Mudassar Nazar

Personal information
- Born: 6 April 1956 (age 70) Lahore, Punjab, Pakistan
- Batting: Right-handed
- Bowling: Right-arm medium
- Relations: Nazar Mohammad (father) Feroz Nizami (uncle) Mohammad Ilyas (cousin)

International information
- National side: Pakistan (1976–1989);
- Test debut (cap 76): 24 December 1976 v Australia
- Last Test: 24 April 1989 v New Zealand
- ODI debut (cap 21): 23 December 1977 v England
- Last ODI: 14 March 1989 v New Zealand

Career statistics
| Competition | Test | ODI | FC | LA |
| Matches | 76 | 122 | 220 | 182 |
| Runs scored | 4,114 | 2,653 | 14,080 | 4,439 |
| Batting average | 38.09 | 25.26 | 43.86 | 28.27 |
| 100s/50s | 10/17 | 0/16 | 42/59 | 2/26 |
| Top score | 231* | 95 | 241 | 122* |
| Balls bowled | 5,967 | 4,855 | 12,465 | 6,840 |
| Wickets | 66 | 111 | 153 | 151 |
| Bowling average | 38.36 | 30.91 | 34.51 | 30.86 |
| 5 wickets in innings | 1 | 1 | 2 | 1 |
| 10 wickets in match | 0 | 0 | 0 | 0 |
| Best bowling | 6/38 | 5/29 | 6/32 | 5/28 |
| Catches/stumpings | 48/– | 21/– | 143/– | 42/– |
- Source: CricInfo, 10 November 2017

= Mudassar Nazar =

Pakistani cricketer (born 1956)

Mudassar Nazar (Urdu: مدثر نذر; born 6 April 1956) is a Pakistani cricket coach and former cricketer with a career in Test cricket for Pakistan and in league cricket in Pakistan and England. He was an all-rounder and opening batsman who played 76 test and 122 one-day matches for Pakistan. After retiring from professional cricket, he has had a number of administrative positions in the cricketing world, including two stints as coach for Pakistan in 1993 and 2001, for Kenya and for several other teams. He was born in Lahore, Punjab.

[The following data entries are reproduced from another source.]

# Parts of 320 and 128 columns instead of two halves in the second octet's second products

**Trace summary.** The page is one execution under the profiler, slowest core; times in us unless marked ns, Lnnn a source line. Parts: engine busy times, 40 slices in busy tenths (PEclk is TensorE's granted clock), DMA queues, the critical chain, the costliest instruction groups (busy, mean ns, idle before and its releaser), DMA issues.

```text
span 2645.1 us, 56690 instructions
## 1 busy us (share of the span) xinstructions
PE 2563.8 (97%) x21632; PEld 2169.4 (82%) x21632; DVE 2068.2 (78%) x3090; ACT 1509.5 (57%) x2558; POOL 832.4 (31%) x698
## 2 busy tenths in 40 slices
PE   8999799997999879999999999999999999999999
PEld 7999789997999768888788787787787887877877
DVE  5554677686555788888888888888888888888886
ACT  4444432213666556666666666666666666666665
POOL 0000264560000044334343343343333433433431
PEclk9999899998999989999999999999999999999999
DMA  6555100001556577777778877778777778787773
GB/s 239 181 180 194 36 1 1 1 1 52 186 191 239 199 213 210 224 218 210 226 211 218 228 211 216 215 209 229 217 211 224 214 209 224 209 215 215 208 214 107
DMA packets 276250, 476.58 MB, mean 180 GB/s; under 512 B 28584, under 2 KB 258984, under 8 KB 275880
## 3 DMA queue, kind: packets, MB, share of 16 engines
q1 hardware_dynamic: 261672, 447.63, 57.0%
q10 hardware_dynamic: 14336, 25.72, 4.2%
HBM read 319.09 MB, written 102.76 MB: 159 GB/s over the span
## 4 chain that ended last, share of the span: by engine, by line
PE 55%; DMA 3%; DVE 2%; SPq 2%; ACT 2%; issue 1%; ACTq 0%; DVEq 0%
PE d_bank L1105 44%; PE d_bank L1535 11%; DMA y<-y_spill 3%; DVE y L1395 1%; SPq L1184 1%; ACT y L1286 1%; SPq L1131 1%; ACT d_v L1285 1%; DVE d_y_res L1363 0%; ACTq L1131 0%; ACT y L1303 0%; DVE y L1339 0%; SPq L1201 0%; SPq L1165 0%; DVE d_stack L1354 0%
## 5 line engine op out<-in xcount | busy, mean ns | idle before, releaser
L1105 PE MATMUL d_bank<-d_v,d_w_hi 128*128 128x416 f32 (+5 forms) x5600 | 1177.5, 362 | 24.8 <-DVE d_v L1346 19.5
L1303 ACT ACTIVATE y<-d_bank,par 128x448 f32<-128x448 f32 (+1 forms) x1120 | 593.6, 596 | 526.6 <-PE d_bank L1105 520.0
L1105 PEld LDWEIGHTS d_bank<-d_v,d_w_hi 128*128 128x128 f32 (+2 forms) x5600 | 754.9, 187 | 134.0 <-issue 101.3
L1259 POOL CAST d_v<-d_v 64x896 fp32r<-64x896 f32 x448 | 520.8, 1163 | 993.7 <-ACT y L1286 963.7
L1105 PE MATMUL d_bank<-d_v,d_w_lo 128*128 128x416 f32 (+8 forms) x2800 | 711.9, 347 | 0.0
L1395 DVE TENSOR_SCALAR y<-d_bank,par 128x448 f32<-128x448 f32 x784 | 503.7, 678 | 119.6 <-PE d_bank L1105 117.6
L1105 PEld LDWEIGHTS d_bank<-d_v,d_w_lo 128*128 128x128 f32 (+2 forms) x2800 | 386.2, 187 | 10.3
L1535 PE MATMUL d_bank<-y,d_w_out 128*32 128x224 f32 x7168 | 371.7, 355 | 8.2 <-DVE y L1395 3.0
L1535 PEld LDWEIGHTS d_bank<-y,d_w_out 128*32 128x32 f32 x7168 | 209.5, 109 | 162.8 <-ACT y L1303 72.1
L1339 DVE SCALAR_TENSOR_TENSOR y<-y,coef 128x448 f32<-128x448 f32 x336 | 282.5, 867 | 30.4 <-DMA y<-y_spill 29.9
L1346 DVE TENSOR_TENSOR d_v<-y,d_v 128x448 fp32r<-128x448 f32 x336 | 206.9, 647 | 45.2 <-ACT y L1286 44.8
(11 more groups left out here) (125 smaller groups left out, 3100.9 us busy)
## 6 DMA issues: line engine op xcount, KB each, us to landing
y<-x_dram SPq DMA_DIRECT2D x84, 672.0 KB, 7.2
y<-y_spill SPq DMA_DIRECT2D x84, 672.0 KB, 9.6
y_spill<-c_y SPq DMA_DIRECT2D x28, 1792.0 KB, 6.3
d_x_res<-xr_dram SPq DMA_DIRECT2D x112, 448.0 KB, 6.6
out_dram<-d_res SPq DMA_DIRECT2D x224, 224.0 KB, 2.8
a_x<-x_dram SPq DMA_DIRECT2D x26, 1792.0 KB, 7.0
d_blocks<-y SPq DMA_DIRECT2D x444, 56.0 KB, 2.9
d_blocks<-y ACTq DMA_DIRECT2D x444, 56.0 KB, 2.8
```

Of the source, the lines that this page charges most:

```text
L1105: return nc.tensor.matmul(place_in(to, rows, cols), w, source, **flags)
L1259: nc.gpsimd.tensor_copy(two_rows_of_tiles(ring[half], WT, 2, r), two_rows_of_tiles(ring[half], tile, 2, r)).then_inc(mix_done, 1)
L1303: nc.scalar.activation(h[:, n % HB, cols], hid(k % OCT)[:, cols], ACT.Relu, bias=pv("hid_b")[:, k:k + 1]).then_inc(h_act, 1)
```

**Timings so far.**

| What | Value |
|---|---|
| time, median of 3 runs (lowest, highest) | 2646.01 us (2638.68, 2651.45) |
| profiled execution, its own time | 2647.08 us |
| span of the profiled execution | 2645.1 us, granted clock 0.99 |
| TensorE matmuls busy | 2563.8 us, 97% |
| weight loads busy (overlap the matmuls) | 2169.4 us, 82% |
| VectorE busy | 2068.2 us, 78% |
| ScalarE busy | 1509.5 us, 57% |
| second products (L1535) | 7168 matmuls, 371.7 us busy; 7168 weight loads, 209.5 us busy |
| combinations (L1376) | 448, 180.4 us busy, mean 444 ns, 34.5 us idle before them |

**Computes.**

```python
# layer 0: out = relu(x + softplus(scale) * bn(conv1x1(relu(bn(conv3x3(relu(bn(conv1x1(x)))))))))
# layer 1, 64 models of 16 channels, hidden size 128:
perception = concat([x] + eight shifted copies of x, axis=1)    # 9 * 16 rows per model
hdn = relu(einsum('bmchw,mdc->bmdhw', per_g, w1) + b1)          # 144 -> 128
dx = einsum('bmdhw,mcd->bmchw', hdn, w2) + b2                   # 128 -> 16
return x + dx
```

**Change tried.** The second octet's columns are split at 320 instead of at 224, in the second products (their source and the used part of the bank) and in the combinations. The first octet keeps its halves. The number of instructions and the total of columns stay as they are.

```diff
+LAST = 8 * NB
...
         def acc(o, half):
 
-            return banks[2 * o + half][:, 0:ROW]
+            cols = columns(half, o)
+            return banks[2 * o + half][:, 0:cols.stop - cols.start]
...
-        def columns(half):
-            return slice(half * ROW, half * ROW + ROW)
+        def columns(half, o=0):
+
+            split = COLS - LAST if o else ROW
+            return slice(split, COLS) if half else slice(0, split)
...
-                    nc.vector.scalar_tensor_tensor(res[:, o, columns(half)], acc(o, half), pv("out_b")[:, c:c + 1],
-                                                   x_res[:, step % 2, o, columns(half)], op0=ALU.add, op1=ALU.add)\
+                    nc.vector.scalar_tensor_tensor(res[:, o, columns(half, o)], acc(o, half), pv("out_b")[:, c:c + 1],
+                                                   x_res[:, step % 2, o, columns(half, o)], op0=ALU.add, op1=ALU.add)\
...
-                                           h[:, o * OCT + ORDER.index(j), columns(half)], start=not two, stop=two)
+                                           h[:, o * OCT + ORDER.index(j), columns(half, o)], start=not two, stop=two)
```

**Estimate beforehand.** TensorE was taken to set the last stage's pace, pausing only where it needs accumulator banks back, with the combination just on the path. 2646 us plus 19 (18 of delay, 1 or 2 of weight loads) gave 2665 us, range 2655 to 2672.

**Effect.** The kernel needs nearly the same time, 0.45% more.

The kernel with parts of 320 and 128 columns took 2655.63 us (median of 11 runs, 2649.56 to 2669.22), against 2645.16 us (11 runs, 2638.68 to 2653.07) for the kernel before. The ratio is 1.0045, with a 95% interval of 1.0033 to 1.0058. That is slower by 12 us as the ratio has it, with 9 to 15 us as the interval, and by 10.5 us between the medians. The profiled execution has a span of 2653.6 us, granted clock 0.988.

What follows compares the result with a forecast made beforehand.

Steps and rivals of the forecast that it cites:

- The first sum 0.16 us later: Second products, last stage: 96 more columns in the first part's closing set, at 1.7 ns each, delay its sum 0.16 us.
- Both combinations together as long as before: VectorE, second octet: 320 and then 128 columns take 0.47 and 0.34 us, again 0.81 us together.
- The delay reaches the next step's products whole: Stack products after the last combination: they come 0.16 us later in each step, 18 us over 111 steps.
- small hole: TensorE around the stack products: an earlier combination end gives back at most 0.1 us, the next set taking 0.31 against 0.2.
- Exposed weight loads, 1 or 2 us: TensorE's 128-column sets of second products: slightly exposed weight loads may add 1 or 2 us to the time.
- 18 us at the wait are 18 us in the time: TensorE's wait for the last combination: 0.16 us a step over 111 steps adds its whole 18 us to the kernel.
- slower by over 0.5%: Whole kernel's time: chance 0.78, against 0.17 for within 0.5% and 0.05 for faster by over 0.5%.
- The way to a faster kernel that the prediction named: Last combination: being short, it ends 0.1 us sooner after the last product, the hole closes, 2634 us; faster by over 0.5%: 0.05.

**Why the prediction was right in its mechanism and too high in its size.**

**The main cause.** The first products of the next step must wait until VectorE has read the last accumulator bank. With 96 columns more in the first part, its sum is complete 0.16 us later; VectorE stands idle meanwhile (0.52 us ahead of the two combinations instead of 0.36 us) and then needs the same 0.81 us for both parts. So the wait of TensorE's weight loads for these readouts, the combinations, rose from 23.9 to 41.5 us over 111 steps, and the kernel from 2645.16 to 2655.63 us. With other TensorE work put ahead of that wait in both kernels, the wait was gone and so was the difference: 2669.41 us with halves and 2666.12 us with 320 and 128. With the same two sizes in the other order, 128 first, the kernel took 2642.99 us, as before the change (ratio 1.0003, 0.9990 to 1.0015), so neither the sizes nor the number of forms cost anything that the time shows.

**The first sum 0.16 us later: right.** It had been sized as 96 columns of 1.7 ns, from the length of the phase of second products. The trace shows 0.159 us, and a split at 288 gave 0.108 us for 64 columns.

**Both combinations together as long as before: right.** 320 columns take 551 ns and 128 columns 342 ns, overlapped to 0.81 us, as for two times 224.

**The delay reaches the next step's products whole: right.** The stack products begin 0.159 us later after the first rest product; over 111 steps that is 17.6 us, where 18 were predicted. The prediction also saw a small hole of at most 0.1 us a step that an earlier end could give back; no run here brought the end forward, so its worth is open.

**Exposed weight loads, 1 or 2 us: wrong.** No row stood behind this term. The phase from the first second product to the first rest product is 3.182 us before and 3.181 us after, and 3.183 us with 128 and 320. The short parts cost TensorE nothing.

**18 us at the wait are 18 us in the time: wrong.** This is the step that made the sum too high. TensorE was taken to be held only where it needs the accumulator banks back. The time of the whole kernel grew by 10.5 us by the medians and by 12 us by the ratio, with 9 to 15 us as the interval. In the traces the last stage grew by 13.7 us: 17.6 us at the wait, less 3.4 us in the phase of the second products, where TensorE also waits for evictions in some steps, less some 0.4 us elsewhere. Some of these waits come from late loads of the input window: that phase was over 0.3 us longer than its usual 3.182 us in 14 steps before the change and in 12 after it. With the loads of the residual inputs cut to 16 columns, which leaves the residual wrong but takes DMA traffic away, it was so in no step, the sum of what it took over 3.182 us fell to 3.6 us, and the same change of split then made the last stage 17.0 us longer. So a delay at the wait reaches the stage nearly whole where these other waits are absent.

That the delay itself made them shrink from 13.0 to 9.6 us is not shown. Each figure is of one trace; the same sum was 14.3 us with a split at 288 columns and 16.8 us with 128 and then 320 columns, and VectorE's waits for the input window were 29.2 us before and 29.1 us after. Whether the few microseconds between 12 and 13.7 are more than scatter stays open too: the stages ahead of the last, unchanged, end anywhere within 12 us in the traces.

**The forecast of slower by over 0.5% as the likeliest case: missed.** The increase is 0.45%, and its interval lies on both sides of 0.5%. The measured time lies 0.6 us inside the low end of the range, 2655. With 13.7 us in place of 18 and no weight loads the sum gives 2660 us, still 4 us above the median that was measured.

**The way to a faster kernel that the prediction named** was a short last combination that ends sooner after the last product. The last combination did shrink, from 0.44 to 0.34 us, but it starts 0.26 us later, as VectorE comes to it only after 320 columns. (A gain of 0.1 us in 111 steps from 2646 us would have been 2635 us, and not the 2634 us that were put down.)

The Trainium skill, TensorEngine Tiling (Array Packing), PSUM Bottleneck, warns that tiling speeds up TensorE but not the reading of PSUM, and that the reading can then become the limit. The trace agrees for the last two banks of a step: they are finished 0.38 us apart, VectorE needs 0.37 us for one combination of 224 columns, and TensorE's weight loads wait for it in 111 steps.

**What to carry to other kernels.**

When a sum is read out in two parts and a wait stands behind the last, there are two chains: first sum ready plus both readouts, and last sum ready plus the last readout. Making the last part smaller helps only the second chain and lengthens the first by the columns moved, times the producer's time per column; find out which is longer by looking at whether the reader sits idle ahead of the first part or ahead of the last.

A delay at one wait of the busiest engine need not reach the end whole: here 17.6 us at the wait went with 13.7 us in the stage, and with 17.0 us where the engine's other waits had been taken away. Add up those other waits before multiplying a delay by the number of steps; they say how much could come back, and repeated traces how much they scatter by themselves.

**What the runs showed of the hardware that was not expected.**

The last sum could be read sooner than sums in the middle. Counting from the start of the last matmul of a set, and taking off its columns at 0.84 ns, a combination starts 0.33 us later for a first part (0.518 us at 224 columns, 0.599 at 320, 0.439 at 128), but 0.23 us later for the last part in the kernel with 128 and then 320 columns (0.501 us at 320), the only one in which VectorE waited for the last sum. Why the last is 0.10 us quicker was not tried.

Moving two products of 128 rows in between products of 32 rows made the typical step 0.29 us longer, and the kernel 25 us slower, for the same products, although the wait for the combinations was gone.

Currently, he is an advisor for the Lahore Qalandars cricket team in the Pakistan Super League.

==International career==

Mudassar made his debut in Test cricket for Pakistan against Australia in Adelaide on 24 December 1976. The son of Test cricketer Nazar Mohammad, he followed in his father's footsteps to open Pakistan's batting. Mudassar now resides in Bolton, England. He played for many prominent league teams in Pakistan, and played his last Test match against New Zealand at Auckland on 28 February 1989, but he continued playing first-class cricket until 1993. He became the second Pakistani after his father to carry the bat as an opener in the fifth Test of the 1982–83 series against India.

One time, Mudassar held a record for highest partnership in Test Cricket of 451-runs, for the 3rd-wicket with Javed Miandad, against India at Hyderabad, Pakistan in 1982–83. He also holds the record for the slowest Test match century and also in terms of minutes (557). He was also a useful bowling option for his captain and earned the reputation of a shock bowler because he was good at breaking long partnerships, besides being a batsman who played long innings.

In the mid-1980s, Mudassar became a spokesman for the Pakistan players' association and claims that criticisms he made about the Pakistan Cricket Board (PCB) led to him being omitted from the Pakistan side.This point of view is consistent with the internal politics of the Pakistan Cricket Board at that time

==Coaching career==

After retiring from professional cricket, Mudassar became national coach for Pakistan.

In 2003, Mudassar was appointed by the Kenya Cricket Association (KCA) as head coach of its academy in Nairobi, with a two-year contract commencing in January 2004. He was appointed caretaker head coach of the Kenya national cricket team in January 2005 following the resignation of Andy Moles, amid conflict with the KCA.

In January 2021, Mudassar was appointed by the Emirates Cricket Board as a national selector and head of the National Academy Program. He was head coach of the United Arab Emirates national under-19 cricket team for the 2021 ACC Under-19 Asia Cup and the 2022 ICC Under-19 Cricket World Cup.

In March 2023, Mudassar took over as head coach of the United Arab Emirates national cricket team on an interim basis, following the sacking of Robin Singh.